Le nationalisme est un principe politique apparu à la fin du XVIIIe siècle, tendant à légitimer l’existence d’un État-nation pour chaque peuple, défini par des caractéristiques propres et communes à ses membres, comme une langue, des traditions historiques et culturelles ou des valeurs politiques[1].

Initialement le nationalisme est opposé à la royauté (régime politique qui en France sera ensuite nommé Ancien Régime). Il s’impose progressivement en Europe au cours du XIXe siècle et se traduit au début du XXe siècle par la disparition de quatre empires multiethniques et autocratiques : les deux Empires centraux germaniques, le russe et le turc. Depuis son avènement, le nationalisme apparaît comme une évidence dans la vie politique et sociale[2].

Ce terme désigne aussi des mouvements politiques déclarant vouloir exalter une nation sous toutes ses formes (État, culture, religion, ethnie, langue, histoire, traditions, préférence nationale pour l'emploietc.), par opposition aux autres nations et populations. Cette deuxième variante du mouvement s'est développée à partir de la fin du XIXe siècle, vers 1870 : chauvine et xénophobe, elle trouvait alors ses militants principalement dans la petite bourgeoisie[3],[4],[5].

À la base, il prêche la loyauté et le dévouement à sa nation, l'indépendance politique, la présence d'une idée nationale pour la protection pratique des conditions de vie de la nation, de son espace de vie, de ses ressources économiques et de ses valeurs spirituelles.

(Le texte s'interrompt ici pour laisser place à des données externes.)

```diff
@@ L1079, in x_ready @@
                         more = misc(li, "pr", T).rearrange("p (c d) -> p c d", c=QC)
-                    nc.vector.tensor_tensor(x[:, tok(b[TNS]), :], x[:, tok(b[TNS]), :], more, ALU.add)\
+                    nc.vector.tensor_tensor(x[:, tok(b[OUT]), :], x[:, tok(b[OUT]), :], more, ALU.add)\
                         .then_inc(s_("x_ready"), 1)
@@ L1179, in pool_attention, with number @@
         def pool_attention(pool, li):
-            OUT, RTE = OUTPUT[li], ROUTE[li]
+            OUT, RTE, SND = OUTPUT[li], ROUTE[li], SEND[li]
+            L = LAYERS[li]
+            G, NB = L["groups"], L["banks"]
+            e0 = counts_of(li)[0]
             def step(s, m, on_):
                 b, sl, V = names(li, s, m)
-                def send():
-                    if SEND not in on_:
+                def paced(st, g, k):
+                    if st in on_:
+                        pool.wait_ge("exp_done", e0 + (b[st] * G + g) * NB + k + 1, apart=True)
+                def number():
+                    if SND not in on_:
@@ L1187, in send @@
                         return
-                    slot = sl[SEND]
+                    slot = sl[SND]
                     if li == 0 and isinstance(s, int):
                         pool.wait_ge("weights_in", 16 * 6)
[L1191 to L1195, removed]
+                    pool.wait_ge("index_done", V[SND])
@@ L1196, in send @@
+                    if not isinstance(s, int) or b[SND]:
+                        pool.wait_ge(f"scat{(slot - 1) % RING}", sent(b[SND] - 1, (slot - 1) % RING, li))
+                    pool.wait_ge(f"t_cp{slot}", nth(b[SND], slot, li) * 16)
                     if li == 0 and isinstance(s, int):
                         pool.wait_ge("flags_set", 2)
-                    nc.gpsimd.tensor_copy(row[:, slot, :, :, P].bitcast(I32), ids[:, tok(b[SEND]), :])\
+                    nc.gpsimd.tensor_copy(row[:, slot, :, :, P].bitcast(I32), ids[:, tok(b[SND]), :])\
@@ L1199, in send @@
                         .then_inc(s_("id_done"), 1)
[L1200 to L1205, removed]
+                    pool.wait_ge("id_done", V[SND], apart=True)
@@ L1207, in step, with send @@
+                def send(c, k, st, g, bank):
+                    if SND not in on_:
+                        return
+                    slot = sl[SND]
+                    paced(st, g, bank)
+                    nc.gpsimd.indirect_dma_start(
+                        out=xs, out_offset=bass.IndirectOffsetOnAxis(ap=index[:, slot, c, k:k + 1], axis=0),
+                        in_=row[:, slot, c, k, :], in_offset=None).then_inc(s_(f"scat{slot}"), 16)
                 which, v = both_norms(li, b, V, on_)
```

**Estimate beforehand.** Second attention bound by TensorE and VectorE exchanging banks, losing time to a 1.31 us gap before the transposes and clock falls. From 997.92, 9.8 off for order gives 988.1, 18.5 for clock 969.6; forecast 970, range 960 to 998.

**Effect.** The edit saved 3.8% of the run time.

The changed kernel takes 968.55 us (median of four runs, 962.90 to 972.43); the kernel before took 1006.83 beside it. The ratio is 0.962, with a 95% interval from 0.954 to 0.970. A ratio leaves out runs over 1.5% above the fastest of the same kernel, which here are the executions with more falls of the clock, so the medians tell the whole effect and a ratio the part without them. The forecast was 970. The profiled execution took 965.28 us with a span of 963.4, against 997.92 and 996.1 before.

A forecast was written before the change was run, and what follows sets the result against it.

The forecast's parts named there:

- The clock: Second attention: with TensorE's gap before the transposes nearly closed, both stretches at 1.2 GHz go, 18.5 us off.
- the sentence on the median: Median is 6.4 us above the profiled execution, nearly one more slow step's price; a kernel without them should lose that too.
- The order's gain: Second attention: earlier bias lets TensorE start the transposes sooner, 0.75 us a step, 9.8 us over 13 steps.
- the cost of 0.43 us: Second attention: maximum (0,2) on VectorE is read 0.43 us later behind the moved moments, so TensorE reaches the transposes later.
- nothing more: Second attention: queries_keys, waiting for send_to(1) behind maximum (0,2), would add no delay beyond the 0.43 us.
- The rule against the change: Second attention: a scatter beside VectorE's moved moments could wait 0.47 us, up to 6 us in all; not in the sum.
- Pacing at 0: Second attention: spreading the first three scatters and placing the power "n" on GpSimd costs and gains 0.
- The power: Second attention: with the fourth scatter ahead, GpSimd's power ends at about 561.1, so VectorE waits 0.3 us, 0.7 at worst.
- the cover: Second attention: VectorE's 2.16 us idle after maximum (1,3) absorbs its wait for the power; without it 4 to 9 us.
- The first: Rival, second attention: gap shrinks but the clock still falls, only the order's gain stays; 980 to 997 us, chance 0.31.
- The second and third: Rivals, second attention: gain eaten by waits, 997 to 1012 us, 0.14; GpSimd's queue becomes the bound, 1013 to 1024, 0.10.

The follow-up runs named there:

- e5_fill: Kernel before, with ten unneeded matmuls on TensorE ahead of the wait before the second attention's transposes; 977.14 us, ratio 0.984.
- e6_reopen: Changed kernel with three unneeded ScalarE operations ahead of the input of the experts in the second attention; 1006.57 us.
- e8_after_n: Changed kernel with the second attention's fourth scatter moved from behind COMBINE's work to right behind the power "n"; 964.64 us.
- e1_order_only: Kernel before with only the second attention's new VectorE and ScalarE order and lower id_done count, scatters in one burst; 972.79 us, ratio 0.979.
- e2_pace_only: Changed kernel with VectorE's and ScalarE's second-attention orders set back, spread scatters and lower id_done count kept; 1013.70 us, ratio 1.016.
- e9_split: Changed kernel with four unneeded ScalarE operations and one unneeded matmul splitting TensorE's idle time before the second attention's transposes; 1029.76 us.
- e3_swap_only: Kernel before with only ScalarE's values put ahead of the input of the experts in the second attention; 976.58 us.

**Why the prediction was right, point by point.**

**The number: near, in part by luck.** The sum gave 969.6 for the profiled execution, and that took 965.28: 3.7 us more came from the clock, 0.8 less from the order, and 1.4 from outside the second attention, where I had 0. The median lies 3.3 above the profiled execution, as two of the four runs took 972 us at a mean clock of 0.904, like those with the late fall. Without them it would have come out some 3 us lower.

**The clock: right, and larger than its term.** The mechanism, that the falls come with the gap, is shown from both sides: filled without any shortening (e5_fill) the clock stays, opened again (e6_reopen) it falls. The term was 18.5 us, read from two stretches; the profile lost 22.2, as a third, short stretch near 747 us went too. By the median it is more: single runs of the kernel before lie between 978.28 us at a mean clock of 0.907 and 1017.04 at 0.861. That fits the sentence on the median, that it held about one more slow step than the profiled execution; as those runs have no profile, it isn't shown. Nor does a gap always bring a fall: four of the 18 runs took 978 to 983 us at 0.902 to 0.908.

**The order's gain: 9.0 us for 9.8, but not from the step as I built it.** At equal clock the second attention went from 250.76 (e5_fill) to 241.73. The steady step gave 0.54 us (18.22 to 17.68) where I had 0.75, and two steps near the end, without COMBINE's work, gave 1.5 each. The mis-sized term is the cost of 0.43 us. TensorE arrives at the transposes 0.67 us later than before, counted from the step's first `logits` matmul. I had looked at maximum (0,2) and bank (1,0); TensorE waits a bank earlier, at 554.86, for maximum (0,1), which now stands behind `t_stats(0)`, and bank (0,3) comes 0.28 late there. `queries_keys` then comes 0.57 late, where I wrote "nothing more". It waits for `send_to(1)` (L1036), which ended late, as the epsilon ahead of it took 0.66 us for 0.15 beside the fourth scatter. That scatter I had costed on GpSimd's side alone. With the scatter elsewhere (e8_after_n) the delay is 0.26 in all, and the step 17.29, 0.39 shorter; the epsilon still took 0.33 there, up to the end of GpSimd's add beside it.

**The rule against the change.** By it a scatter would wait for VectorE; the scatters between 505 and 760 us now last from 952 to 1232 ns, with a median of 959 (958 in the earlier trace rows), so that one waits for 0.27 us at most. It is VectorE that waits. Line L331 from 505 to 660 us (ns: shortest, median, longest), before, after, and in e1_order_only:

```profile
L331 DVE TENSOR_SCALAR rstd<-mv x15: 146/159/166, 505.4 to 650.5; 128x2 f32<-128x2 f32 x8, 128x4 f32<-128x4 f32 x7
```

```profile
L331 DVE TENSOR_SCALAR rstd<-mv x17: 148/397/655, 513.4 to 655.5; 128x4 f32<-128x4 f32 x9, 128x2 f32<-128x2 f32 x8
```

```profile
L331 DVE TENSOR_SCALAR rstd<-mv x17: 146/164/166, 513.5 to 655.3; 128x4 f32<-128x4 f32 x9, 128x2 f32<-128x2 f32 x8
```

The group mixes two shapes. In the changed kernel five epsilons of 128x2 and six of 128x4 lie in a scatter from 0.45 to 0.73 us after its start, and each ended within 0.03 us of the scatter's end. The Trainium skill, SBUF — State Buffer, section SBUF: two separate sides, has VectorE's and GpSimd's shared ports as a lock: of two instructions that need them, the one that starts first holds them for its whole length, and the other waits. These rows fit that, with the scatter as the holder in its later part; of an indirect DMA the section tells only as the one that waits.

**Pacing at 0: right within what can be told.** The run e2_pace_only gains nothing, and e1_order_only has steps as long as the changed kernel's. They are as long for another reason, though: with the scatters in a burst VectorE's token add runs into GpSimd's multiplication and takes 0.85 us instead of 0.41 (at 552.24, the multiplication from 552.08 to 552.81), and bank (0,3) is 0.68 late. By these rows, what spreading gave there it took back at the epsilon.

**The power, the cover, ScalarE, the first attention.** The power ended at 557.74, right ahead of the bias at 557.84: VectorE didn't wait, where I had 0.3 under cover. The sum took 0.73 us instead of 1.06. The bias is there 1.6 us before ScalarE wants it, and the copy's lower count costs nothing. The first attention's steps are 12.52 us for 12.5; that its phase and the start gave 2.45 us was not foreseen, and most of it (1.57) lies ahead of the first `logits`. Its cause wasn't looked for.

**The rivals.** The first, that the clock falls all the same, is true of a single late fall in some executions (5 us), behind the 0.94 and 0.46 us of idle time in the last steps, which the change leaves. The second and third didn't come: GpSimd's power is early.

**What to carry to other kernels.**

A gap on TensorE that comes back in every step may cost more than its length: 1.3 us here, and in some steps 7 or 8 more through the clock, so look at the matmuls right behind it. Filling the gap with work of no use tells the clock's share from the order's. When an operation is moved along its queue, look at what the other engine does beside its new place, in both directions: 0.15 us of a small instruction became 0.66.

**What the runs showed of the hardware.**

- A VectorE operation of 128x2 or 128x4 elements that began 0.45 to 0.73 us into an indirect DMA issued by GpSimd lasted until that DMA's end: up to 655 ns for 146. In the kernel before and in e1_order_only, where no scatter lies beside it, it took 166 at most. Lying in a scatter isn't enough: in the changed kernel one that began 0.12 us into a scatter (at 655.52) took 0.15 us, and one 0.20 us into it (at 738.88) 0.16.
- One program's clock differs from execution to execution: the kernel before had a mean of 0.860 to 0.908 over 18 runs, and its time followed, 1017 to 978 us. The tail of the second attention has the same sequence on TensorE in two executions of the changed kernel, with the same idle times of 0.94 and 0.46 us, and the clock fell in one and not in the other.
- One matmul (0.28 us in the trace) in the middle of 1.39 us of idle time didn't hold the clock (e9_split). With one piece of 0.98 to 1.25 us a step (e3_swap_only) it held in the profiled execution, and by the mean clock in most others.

En pratique, le nationalisme peut être considéré comme positif ou négatif, selon le contexte et la vision du monde individuelle. Les nationalismes dans différents pays à différentes périodes de temps sont très différents. Le nationalisme a été un moteur important des mouvements d'indépendance tels que la révolution grecque, l'indépendance irlandaise, la grande révolte arabe, le mouvement national palestinien, la décolonisation des pays du tiers-monde, la résistance iranienne pendant la Guerre Iran-Irak et l'effondrement de l'Union soviétique[6],[7]. À l'inverse, le nationalisme expansionniste impérialiste a également été un facteur clé de provocation de guerre, comme le fascisme, le nazisme et le suprémacisme.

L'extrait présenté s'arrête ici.